Perubahan bentuk garis pantai akibat reklamasi bisa mengubah pola aliran arus laut di kawasan tersebut. Dengan perubahan arus laut ini maka sangat mungkin terjadi kerusakan. Misalnya, ada bagian pesisir yang semula tidak mendapat terjangan arus laut yang kuat kini mendapat terjangan yang lebih kuat akibat perubahan arus laut ini. Dengan kata lain, reklamasi yang mungkin berhasil di satu kawasan bisa jadi menimbulkan kerusakan yang parah di kawasan pesisir lain. Hal ini tentu harus menjadi perhatian karena pada dasarnya reklamasi tidak bisa dilaksanakan secara egois dan hanya mempertimbangkan kondisi satu titik lokasi di kawasan pesisir.
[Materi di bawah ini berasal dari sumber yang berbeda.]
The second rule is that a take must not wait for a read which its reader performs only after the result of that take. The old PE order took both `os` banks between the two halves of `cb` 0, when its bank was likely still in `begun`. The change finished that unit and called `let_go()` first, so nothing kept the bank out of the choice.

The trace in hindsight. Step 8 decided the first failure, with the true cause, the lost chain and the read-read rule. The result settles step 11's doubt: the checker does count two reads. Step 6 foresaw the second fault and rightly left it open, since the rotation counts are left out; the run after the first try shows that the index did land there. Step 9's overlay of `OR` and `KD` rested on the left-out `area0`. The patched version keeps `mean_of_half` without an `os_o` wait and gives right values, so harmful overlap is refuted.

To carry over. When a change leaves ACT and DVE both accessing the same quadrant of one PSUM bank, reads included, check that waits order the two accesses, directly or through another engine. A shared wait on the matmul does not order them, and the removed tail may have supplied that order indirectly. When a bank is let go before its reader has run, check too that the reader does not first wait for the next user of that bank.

Reklamasi yang bersifat masif sehingga menghadirkan ruang baru bagi aktivitas manusia bisa mengundang pendatang dari berbagai kultur yang berbeda. Menurut penelitian yang dilakukan oleh Ibrahim Aldarmaki tahun 2008 dalam tesisnya di Jurusan Geografi University of Southampton, Faculty of Engineering Science & Mathematics, pembangunan Jumeirah Palm Island bisa berdampak negatif bagi masyarakat lokal (indigenous people) yang merupakan minoritas karena hanya 12% dari populasi total. Intinya, reklamasi yang ditujukan untuk memanjakan kaum pendatang yang bermodal besar bisa memarginalkan kedudukan masyarakat lokal sehingga aktivitas yang terkait tradisi dan ritual bisa terancam.
Beban sosial yang meningkat di kawasan reklamasi secara langsung akan menjadi beban tambahan bagi lingkungan yang lebih luas karena kawasan reklamasi tidak berdiri sendiri. Kawasan reklamasi, terutama jika dijadikan kawasan elit dengan tingkat konsumsi tinggi, memiliki ketergantungan yang tinggi terhadap tempat lain dalam hal pasokan nutrisi, energi dan sebagainya. Kawasan reklamasi tidak bisa berjalan sendiri sehingga pembangunannya tidak bisa egois dan berharap semua pasokan dari luar tidak akan pernah terganggu. Hal ini ditulis dengan baik oleh Pernilla Ouis dalam sebuah bab ‘And an Island Never Cries’’: Cultural and Societal Perspectives on the Mega Development of Islands in the United Arab Emiratesyang menjadi bagian dari buku berjudul Macro-engineering Seawater in Unique Environments, Environmental Science and Engineering dan diterbitkan oleh Springer tahun 2011.
Dalam konteks lain, reklamasi bisa menciptakan ruang sosial dan geografis baru yang bisa ‘terpisah’ dari lingkungan lainnya, terlebih jika kawasan reklamasi ini diperuntukkan bagi kaum berpunya. Reklamasi, terutama jika kental dengan privatisasi dan eksklusivisme, bisa mencipatakan ‘dunia baru’ yang terpisah dengan ‘dunia nyata’ di sekitarnya sehingga jurang berbedaan bisa kian menganga. Disparitas ekonomi dan gaya hidup bisa semakin menegas dan bisa muncul kecemburuan di atara kelas-kelas masyarakat yang kian lebar perbedaanya. Dalam tulisannya yang berjudul man-made islands as anxious spaces, cultural icons, and travelling visions, di jurnal Environment and Planning tahun 2009, volume 41, Mark Jackson dan Veronica della Dora mengingatkan kita akan potensi ini.
Tulisan ini bisa bertambah panjang karena memang sangat banyak dampak reklamasi yang perlu mendapat perhatian serius. Intinya, perlu disadari bahwa reklamasi tidak selalu menghadirkan ruang baru dengan suasana dramatis seperti yang kita bayangkan atau lihat dari iklan-iklan pariwisata. Di balik itu telah mengintip berbagai bahaya yang jika tidak diantisipasi bisa menjadi serangan balik yang dasyat dan menghancurkan. Memang harus diakui, ada hal yang baik dari reklamasi tetapi di balik iming-iming kebaikan itu senantiasa ada potensi bahaya. Di balik kecantikan yang dijanjikannya, kita harus ingat bahwa reklamasi tidak selalu seksi.
PS. Sebagian isi tulisan ini telah terbit di Bali Post taggal 18 April 2O14.